Tushar Kumar Mohanty from Odisha’s Balasore district cooks at eight gated communities on Bannerghatta Road, his day starting at 5am and stretching till 9pm. He and other cooks from his village earned 35,000 per month, saving enough for themselves despite sending a considerable amount back home. He has not earned a rupee for two months, he says. “A bus with 31 of my friends and relatives left for Balasore and Bhadrak in Odisha last week. They worked here as plumbers, cooks, security guards and sales assistants in malls. How long could they stay without earning? I too will leave if my employers do not call me back next week," he said.

Vishwadeep Das came to Bengaluru from Odisha five years ago and has been working as a plumber. His roommates have returned home. “The lockdown has been difficult. My contractor did not pay me, and I could not pay my room rent. Luckily, I got a job at an apartment complex recently," said Das.

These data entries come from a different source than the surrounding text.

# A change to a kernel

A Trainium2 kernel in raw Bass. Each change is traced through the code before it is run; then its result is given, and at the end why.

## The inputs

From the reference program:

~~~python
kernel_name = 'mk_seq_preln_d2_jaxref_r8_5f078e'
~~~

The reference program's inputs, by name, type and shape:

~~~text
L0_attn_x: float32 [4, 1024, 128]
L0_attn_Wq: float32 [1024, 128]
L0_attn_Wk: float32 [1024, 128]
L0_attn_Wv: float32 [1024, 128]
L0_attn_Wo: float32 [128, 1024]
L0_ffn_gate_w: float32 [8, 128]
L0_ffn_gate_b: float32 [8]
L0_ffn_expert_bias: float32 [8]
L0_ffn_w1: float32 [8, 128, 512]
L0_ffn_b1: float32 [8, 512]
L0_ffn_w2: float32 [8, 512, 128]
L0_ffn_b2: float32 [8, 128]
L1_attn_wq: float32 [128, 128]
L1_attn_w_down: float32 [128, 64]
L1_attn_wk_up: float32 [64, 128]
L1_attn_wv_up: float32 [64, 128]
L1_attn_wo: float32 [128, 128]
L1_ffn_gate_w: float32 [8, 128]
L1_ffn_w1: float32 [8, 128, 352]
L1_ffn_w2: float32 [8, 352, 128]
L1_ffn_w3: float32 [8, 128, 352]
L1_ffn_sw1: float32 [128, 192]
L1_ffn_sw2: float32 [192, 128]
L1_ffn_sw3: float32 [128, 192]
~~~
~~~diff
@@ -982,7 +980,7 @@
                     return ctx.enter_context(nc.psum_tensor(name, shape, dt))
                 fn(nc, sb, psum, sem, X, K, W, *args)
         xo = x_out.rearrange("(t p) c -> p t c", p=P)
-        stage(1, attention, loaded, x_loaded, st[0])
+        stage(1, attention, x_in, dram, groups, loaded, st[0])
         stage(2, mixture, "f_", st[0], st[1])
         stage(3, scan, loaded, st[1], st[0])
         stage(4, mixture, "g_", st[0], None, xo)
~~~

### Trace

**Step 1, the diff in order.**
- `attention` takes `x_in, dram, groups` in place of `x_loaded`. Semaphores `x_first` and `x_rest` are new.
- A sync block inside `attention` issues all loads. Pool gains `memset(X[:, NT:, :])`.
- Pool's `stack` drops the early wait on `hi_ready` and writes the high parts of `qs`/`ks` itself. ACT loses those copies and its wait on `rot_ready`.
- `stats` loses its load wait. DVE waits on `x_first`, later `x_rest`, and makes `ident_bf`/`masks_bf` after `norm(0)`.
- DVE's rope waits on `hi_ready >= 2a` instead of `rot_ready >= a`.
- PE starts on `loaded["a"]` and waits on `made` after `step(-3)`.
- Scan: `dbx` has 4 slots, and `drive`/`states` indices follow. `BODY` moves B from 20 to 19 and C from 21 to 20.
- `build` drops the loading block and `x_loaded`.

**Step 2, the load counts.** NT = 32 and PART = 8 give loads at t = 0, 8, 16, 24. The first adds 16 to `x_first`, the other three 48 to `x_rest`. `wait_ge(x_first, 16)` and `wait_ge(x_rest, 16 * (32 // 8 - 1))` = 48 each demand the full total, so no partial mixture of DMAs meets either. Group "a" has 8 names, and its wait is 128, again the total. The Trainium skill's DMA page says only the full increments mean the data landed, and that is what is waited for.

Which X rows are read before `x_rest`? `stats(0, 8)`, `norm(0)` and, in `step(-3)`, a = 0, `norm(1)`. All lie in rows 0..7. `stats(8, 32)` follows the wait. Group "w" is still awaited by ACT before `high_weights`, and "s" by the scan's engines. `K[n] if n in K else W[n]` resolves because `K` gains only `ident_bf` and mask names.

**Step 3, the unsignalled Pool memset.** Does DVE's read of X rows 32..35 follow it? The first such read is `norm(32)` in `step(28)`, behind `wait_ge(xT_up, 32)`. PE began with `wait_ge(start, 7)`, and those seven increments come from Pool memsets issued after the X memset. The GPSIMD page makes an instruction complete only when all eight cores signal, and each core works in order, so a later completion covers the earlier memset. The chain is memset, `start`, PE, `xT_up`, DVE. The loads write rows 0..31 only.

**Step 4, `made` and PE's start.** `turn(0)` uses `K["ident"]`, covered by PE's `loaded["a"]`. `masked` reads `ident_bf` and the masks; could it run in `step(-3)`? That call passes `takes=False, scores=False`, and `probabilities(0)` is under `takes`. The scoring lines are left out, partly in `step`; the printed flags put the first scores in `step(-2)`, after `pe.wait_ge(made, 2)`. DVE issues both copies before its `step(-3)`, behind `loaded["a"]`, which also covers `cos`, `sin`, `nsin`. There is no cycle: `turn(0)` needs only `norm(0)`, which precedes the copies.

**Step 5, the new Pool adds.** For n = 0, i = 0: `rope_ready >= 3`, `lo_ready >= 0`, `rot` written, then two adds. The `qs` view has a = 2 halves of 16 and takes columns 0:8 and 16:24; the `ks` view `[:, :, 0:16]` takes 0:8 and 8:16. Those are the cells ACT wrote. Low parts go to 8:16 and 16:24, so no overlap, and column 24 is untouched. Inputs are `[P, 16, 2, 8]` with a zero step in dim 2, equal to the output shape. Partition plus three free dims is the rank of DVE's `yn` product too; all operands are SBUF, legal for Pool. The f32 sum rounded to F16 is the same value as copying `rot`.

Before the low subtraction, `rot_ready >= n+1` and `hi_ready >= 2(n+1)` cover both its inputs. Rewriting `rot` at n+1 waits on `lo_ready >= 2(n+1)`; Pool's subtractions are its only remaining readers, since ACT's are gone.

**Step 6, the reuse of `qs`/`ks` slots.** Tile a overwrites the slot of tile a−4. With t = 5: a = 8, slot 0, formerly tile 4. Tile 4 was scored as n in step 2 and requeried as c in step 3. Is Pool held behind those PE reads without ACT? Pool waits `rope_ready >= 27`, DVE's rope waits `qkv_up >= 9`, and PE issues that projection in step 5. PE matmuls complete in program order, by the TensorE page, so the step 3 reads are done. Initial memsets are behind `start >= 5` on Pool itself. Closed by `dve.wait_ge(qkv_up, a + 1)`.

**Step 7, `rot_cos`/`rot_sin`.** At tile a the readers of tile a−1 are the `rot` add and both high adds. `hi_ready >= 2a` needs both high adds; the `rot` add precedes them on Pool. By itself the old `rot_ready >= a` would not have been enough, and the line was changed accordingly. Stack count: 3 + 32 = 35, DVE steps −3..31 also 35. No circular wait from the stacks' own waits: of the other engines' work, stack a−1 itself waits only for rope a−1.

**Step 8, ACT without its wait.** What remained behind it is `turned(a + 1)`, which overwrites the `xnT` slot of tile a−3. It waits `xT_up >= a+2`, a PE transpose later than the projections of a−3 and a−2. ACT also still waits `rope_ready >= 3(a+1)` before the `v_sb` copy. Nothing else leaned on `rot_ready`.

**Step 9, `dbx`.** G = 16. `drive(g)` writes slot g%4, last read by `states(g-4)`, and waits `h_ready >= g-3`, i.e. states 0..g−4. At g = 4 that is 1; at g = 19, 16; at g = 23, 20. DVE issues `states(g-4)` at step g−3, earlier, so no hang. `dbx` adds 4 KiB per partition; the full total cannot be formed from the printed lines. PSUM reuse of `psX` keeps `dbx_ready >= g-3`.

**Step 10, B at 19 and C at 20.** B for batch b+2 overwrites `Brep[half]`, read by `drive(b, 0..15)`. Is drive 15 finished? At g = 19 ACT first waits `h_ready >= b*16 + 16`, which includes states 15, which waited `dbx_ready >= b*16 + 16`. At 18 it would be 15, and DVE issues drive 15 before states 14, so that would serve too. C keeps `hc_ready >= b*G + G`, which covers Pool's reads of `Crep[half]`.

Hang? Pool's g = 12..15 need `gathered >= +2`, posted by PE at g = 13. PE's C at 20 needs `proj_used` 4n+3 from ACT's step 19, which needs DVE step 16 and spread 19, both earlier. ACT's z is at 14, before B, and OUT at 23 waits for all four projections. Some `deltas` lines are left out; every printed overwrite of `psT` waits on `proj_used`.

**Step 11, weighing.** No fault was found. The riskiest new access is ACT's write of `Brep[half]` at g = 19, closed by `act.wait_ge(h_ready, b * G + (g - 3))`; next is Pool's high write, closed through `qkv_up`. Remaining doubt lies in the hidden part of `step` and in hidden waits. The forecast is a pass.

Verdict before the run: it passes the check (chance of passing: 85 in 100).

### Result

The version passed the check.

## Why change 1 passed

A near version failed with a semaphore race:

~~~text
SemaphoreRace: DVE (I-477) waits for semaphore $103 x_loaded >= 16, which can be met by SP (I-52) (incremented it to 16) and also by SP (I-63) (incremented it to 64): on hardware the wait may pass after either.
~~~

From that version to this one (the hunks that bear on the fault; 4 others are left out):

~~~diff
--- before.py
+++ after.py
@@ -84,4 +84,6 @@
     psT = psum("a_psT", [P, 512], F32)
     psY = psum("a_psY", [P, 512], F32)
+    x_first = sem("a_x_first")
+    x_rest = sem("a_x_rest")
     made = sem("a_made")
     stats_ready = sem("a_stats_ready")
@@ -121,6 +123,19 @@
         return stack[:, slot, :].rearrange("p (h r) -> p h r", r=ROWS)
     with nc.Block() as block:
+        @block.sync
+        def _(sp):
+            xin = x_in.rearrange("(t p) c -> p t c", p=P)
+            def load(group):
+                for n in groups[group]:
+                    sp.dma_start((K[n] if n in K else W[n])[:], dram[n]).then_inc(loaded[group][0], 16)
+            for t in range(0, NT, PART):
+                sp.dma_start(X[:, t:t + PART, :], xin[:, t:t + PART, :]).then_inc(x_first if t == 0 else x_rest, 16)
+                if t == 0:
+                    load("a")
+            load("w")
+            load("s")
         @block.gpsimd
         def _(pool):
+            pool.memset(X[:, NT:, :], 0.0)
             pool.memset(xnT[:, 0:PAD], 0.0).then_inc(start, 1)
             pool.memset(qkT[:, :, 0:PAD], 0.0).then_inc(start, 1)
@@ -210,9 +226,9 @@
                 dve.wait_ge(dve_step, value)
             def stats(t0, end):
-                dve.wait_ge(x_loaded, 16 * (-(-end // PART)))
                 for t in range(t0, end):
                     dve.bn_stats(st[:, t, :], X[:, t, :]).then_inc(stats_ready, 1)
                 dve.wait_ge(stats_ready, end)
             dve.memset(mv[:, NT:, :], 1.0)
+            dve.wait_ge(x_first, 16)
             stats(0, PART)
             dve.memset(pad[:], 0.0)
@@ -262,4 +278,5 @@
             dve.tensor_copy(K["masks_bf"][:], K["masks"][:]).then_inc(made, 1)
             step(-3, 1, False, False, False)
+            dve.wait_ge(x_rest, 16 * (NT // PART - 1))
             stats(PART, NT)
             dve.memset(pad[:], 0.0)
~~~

The lockdown has exposed the class divides that define urban India. “The government didn’t mention them after the lockdown was imposed. Everybody woke up when they hit the streets and started walking home," said Yadav.

Yusuf Ahmed from Kurnool in Andhra Pradesh, who works at a mall construction site, said most of the labourers were from UP and Bihar. As construction work stopped during the lockdown, most left the city. Construction has resumed, “but there barely anybody to work," he said.

Prabhat P Ghosh, Director, Asian Development Research Institute, Patna, believes the workers will have to return eventually as there are no jobs or opportunities in the villages. “UP, Bihar and Bengal are the most densely populated states with a limited carrying capacity of land to support their population. These states have minimum industrialization. So, people are forced to go out to earn," he said. “Unless the huge regional disparity in India ends, this will continue."